What she means is that analytics and Big Data should be used to offer “specific services” and determine “rates based on a consumer’s banking patterns, levels of deposits, spending patterns, web browsing history, social media information, geolocation data,” and so on, she explains.

In other words, a customer’s experience and offerings should include more customization and segmenting. Yamato-Tucker not only uses the obvious example of customized portfolio management, but says offerings could include “inventories of possessions based on purchases with bank cards,” as an example. That kind of value add-on could be enough to differentiate a bank among the competition for some customers.

Biometrics, loyalty programs, savings programs and interactive money management programs can all be part of a personalized user experience, along with the aforementioned inventory, she reckons. It all becomes possible through better use of the data that’s being generated anyway.

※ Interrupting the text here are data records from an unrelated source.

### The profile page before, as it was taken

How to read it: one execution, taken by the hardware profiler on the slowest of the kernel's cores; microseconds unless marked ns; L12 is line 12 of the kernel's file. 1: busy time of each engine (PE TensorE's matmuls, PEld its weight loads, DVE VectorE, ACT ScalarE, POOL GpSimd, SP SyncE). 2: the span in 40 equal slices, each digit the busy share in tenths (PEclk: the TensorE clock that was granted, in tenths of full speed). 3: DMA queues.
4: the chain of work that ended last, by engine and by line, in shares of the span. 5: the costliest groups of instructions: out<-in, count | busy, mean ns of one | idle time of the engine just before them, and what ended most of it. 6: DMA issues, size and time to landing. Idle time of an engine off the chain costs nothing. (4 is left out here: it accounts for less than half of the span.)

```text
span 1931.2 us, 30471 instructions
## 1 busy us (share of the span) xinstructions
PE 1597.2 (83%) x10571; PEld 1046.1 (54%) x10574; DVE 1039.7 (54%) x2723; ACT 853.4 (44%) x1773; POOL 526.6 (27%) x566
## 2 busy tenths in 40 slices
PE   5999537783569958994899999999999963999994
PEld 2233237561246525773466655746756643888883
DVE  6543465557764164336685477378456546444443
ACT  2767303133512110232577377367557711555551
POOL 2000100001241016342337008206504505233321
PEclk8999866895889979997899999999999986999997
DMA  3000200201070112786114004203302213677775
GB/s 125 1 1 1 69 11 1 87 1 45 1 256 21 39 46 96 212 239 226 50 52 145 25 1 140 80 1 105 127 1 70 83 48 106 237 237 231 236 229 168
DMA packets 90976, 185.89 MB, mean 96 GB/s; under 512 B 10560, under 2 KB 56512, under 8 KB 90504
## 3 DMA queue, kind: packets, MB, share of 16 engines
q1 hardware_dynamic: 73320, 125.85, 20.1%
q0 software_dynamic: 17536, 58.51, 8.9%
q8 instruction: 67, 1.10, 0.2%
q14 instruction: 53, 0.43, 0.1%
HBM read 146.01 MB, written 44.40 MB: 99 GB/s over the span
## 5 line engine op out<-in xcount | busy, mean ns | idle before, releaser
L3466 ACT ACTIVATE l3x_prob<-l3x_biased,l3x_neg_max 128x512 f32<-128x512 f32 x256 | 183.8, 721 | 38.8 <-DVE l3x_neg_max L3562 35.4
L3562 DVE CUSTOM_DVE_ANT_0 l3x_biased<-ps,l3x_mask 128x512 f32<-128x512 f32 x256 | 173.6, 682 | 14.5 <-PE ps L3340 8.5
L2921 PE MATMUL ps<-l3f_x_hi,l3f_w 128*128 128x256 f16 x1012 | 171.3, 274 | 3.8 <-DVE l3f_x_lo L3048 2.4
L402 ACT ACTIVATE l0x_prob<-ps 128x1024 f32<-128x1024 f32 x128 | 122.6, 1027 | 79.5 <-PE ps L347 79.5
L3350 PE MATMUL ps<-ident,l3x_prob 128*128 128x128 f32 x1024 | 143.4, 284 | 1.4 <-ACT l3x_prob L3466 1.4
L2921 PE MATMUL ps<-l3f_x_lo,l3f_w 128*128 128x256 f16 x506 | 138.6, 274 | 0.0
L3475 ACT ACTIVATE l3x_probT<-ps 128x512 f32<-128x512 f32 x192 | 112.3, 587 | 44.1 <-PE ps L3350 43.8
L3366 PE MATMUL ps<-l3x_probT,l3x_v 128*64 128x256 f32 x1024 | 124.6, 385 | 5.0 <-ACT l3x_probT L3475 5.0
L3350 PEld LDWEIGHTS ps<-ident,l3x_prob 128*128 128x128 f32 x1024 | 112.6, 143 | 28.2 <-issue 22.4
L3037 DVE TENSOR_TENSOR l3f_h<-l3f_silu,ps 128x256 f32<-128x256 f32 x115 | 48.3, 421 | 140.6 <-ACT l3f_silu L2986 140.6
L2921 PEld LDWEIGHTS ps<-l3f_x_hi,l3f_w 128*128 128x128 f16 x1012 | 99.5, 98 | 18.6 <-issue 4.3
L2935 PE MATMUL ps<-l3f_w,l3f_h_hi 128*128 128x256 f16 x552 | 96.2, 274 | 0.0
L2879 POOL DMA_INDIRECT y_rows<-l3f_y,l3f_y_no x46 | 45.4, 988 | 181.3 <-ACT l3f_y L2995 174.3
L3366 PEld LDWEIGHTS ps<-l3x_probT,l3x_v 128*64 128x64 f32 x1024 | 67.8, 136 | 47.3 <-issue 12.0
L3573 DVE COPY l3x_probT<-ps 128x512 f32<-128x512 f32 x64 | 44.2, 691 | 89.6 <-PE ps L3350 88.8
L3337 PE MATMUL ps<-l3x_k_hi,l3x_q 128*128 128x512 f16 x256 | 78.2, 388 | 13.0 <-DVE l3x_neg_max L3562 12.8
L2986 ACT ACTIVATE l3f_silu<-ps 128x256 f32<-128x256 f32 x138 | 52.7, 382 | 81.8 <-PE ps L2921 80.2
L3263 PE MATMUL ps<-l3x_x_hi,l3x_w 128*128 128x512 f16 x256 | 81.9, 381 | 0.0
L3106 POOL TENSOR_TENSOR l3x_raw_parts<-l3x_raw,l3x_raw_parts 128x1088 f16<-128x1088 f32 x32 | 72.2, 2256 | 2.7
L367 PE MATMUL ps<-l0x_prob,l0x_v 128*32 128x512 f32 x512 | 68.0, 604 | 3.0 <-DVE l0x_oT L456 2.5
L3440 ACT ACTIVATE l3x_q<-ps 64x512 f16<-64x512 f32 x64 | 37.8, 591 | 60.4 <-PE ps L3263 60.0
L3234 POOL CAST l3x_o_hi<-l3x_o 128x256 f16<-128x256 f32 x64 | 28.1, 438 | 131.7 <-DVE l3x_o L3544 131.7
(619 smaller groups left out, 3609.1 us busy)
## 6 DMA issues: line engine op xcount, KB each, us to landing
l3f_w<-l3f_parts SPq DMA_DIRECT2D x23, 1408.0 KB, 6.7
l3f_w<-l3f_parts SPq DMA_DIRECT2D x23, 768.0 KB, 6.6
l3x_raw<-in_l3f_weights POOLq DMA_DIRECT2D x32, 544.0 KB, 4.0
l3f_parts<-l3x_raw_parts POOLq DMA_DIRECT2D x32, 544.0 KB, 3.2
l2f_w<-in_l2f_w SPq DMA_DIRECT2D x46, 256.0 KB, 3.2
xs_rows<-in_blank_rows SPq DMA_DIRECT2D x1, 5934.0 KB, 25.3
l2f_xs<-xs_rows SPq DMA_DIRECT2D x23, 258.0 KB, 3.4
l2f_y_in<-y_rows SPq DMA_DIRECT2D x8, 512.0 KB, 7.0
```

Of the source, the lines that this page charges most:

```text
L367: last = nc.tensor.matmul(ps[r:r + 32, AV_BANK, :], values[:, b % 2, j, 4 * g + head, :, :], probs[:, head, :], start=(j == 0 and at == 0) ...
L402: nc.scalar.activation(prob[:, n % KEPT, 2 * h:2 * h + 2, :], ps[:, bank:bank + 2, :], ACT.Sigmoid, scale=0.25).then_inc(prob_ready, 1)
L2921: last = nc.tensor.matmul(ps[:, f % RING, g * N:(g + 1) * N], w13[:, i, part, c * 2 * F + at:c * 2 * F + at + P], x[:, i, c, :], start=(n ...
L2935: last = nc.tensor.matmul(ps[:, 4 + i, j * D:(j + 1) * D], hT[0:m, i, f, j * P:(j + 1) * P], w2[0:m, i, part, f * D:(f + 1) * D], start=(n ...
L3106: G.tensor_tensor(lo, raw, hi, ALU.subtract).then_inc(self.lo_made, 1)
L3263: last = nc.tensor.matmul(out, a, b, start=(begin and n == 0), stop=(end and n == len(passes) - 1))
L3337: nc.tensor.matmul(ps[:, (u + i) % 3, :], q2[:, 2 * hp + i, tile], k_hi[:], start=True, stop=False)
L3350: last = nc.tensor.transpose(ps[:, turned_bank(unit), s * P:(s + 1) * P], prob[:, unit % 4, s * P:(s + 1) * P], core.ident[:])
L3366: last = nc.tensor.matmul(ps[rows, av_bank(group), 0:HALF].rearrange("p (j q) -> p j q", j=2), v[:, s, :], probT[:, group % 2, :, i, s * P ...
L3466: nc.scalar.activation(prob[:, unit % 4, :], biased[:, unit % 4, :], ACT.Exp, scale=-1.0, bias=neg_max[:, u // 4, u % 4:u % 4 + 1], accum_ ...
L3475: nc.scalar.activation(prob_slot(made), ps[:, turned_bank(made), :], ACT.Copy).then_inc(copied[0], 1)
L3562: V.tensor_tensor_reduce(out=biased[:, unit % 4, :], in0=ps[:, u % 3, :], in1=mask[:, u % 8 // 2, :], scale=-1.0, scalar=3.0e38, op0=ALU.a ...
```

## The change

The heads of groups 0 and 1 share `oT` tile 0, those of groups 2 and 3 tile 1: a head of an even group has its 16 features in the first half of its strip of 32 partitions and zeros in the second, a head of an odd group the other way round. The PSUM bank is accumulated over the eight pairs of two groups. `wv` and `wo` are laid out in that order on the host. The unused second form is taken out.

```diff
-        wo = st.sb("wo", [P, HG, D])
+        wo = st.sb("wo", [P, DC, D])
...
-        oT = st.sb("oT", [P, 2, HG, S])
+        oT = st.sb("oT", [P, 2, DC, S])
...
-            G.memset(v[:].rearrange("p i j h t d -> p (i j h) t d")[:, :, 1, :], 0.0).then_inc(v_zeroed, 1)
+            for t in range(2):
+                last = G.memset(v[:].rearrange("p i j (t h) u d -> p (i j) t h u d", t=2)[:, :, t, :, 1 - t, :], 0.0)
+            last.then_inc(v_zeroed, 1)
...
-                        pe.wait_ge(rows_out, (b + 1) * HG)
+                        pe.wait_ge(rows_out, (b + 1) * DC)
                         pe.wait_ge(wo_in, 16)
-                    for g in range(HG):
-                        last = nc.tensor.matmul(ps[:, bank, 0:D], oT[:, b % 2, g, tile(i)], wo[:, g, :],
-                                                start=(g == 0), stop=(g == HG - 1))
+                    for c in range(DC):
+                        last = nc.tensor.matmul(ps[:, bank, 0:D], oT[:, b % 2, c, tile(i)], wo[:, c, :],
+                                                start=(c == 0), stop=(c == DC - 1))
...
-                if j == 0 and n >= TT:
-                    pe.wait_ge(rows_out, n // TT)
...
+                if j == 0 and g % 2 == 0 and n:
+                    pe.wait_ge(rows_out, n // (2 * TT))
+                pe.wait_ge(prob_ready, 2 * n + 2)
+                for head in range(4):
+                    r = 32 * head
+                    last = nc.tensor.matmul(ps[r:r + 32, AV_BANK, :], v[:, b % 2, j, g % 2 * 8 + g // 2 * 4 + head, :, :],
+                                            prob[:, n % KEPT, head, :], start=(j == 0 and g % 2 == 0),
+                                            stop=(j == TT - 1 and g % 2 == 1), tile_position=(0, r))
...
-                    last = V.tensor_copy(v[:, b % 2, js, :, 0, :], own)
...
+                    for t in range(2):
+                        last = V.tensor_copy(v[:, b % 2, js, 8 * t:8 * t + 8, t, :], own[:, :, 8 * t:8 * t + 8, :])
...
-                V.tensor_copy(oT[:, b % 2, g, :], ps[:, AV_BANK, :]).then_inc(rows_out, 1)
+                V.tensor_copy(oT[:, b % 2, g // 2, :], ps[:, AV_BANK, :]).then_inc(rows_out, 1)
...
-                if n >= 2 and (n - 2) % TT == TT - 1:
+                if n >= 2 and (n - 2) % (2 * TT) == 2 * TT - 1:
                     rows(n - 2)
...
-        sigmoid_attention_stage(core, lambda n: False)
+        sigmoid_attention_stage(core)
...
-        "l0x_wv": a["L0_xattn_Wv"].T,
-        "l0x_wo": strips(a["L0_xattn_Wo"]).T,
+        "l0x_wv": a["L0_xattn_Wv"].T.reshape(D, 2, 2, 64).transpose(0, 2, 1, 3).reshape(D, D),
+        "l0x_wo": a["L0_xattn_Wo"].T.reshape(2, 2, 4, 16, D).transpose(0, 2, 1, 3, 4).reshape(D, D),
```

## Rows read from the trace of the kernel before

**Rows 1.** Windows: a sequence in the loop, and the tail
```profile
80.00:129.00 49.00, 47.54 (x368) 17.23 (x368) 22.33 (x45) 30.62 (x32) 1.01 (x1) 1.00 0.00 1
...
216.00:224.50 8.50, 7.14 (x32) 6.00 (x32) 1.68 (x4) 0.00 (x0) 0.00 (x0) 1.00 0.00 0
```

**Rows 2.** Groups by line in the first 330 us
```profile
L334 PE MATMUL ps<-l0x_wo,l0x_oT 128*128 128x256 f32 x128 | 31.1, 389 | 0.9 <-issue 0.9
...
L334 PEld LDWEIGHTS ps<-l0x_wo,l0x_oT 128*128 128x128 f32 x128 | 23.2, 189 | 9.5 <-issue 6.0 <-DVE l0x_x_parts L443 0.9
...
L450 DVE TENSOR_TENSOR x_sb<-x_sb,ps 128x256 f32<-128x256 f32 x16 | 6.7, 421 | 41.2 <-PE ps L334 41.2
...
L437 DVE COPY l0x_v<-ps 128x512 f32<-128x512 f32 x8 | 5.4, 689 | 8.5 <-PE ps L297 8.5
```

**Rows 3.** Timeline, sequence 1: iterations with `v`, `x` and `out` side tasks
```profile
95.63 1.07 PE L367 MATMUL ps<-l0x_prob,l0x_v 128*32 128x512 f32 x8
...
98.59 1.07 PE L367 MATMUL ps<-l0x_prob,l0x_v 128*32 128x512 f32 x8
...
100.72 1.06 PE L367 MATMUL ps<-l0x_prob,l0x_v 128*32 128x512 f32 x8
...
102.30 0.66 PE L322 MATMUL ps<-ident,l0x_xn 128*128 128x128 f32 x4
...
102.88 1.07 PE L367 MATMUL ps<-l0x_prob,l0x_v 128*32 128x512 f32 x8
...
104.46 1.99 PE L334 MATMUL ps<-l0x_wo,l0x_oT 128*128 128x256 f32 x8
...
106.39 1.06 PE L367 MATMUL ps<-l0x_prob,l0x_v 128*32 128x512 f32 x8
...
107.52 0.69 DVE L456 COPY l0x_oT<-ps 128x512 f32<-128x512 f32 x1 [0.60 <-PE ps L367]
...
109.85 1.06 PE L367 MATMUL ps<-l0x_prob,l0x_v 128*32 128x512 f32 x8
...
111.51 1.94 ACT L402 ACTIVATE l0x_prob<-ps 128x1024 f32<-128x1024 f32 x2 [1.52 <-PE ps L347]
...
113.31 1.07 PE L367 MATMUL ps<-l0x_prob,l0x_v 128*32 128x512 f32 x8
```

Banks are becoming aware of these new opportunities and Yamato-Tucker says she’s seeing more budget being apportioned to data analytics and business intelligence this year. But they need to get a handle on the data, she believes.

In particular, metadata, which is the data about the data, or basic information about the detailed data, needs management, she thinks.

“With the growing variety and increasing velocity of data, banks need to develop comprehensive metadata management and data governance processes,” she says. “One cannot share and understand data effectively, and in a meaningful way, without managing the metadata.”

“My understanding is that most banks are in a relatively early stage of exploration and strategizing with regard to bitcoin and blockchain. Some foresee the future disruption and have invested in FinTech firms in an attempt to grow their share in what could someday be a less lucrative market,” Yamato-Tucker told me.